Me interesa hablar desde la perspectiva del cuerpo femenino y desde el interior, y por interior me estoy refiriendo a la vida íntima del personaje, pero también al interior de Estados Unidos. Quería ahondar en las sutilezas de lo que significa e implica ser migrante, porque, aunque todos seamos migrantes lo somos de diferentes maneras, incluso cuando venimos del mismo país.  Considero que es en la intimidad, en lo cotidiano, en el campo de lo onírico en donde se manifiesta mucha de la violencia sistémica. Pero también, creo que es precisamente en estos lugares en donde ocurren las grandes resistencias y transformaciones del lenguaje y de la vida, y eso es lo que busco retratar.

¿Cómo abordar el tema migratorio sin terminar haciendo una apología del migrante?

No creo que haya nada de malo con las apologías de los migrantes. A mí no me interesaba que fuera el único aspecto rescatable de mi texto. ¿Somos primero migrantes o mujeres? ¿hispanas o madres? ¿hijas o indocumentadas? Creo que optar por leer a cualquier persona (o personaje) desde una sola categoría aplana nuestro entendimiento de la experiencia humana. A veces, cuando hacemos el amor, por ejemplo, o nos reímos a carcajadas, o entramos a un salón de clases, o caminamos por la calle se nos olvida que somos una u otra de las categorías identitarias que nosotros hemos adoptado, o que otros nos han otorgado (o impuesto) y surgen nuevas categorías. A mí me interesaba mostrar estas inexactitudes e indefiniciones al mismo tiempo que retratar cómo nunca logramos escapar completamente de ellas.

¿Por qué se ha instaurado la porno miseria o porno violencia hacia este tipo de historias?

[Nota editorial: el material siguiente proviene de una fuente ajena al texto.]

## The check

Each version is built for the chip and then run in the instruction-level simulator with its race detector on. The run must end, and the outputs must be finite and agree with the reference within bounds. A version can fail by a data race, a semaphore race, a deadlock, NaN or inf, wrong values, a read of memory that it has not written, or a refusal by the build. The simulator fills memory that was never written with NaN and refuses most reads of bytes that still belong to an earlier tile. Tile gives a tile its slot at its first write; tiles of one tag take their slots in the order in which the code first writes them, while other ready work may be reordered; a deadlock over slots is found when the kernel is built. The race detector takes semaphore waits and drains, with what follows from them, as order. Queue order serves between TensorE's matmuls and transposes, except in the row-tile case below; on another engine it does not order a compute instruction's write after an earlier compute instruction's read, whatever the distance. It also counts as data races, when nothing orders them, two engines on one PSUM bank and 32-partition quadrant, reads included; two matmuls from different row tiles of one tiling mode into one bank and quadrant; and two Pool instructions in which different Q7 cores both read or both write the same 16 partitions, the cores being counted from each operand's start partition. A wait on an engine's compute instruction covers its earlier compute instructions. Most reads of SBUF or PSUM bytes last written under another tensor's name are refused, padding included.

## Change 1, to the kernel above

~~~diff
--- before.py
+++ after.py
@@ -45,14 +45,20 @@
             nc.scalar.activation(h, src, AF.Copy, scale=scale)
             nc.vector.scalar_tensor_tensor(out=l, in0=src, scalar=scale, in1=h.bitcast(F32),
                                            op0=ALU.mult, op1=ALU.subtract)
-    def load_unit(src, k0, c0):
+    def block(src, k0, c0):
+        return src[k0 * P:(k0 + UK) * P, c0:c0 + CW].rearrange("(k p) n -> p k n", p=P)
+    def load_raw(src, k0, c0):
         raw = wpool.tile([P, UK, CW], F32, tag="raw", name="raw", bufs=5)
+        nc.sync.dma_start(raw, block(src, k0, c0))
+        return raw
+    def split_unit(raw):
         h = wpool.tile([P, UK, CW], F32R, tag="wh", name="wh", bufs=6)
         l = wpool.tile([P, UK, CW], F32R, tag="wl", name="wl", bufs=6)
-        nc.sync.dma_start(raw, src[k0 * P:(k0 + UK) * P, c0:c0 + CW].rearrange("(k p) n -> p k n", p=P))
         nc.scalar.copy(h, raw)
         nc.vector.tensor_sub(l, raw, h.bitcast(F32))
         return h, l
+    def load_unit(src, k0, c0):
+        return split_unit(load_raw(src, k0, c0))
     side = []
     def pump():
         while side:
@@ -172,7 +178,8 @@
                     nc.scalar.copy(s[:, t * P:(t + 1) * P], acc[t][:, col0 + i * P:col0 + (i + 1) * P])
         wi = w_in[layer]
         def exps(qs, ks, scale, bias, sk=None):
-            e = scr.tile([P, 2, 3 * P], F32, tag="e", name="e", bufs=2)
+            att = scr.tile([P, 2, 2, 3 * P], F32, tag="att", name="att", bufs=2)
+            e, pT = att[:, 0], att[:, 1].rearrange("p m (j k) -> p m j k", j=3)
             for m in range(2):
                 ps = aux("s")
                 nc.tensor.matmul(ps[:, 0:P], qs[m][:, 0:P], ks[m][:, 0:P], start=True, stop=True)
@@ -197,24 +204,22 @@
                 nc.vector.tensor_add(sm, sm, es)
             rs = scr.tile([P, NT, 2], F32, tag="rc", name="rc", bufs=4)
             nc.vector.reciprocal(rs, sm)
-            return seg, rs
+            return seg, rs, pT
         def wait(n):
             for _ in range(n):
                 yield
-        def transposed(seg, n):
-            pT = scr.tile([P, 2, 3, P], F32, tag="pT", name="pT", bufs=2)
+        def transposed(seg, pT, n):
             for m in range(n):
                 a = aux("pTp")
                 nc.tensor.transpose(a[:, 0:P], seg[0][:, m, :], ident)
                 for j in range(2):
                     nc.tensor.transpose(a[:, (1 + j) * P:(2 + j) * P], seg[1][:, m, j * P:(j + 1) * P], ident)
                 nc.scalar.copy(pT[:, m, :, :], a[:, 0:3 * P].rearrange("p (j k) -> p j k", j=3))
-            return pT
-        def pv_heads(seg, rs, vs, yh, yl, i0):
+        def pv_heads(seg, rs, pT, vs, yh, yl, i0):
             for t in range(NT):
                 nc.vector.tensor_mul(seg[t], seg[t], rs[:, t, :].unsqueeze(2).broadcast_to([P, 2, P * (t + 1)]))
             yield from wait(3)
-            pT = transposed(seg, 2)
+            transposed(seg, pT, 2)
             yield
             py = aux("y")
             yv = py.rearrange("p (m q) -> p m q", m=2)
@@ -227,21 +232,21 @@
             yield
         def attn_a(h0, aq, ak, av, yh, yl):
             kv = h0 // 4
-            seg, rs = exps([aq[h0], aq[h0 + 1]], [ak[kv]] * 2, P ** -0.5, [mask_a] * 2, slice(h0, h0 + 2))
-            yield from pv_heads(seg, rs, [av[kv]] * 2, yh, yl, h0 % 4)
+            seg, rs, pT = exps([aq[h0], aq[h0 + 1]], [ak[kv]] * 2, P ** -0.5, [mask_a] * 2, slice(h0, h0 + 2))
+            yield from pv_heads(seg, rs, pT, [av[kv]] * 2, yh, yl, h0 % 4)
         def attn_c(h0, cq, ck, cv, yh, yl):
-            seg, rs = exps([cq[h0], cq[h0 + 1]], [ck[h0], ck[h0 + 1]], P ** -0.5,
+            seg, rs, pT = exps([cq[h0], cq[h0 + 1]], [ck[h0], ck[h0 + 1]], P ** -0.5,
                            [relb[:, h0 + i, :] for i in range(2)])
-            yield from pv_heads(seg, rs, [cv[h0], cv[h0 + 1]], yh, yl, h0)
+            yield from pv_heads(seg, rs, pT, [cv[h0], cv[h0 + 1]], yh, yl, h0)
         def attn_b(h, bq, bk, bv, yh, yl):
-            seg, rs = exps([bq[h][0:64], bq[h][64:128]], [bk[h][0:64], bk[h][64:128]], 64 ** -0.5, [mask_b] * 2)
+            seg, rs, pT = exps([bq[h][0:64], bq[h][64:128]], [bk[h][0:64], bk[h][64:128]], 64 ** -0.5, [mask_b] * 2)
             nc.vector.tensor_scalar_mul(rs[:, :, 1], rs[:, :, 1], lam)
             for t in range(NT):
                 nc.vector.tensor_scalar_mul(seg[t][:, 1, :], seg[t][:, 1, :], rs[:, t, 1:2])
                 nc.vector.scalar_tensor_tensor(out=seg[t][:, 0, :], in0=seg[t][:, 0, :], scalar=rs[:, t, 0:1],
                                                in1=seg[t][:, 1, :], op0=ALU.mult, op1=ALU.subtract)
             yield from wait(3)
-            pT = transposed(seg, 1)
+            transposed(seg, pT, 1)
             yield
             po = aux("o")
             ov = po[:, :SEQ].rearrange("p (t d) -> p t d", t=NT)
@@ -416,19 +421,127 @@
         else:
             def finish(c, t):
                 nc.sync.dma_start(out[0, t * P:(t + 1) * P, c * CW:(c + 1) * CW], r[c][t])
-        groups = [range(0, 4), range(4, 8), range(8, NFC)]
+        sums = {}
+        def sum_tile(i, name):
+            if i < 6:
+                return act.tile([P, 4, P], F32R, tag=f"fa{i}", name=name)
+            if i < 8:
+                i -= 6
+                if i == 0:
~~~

Para contestar esa pregunta tendríamos que ahondar en muchos aspectos socio-políticos y económicos que darían para varias tesis. Diré sólo que no quería usar la violencia explícita como una manera otorgarle fuerza al texto. Claro que ésta existe en el mundo y debe ser denunciada, pero mucha de esta violencia se manifiesta de maneras implícitas todos los días, sólo que estamos tan acostumbradas a ella que no nos damos cuenta de cuánto nos impacta o nos hace daño. Yo quería hablar de esas otras formas de violencia, pero también, hablar de las cosas maravillosas que tiene el estar vivo.

¿Qué rasgos de tu propia experiencia de integración en Estados Unidos se filtran en la novela?

El rasgo fundamental sería la forma en la que habitar otro territorio reconfigura nuestra percepción de nosotros mismos y de los demás. Cómo las categorías implícitas o explícitas que surgen y se imponen al habitar y moverte en un territorio y en un contexto determinado te obligan a replantearte cómo te percibes a ti mismo, quién eres, y cómo. ¿Puedes seguir siendo tú frente a otros que hacen una lectura distinta de quién eres o de lo que crees que eres? ¿Qué cambia cuando aquellos cercanos a ti empiezan a leerte también a partir de esas nuevas categorías?

Formas parte del taller de escritura creativa de Cristina Rivera Garza, quien también apuesta por una narrativa distinta respecto a fenómenos como la violencia. ¿Qué te ha descubierto formar parte de este taller?

Para empezar, la oportunidad de formar parte de un diálogo más abierto y cercano con otros escritores, editores y traductores que apuestan por una visión más inclusiva, compleja y crítica de la literatura y del mundo editorial.  También el entendimiento de que la escritura conlleva horas de lectura y edición, así como una gran capacidad de autocrítica y autoanálisis. Por último, la constante reflexión sobre cómo podemos acercar la literatura a las comunidades que nos rodean y, en la medida de lo posible, encarnar en nuestros textos las problemáticas que atañen a estas comunidades.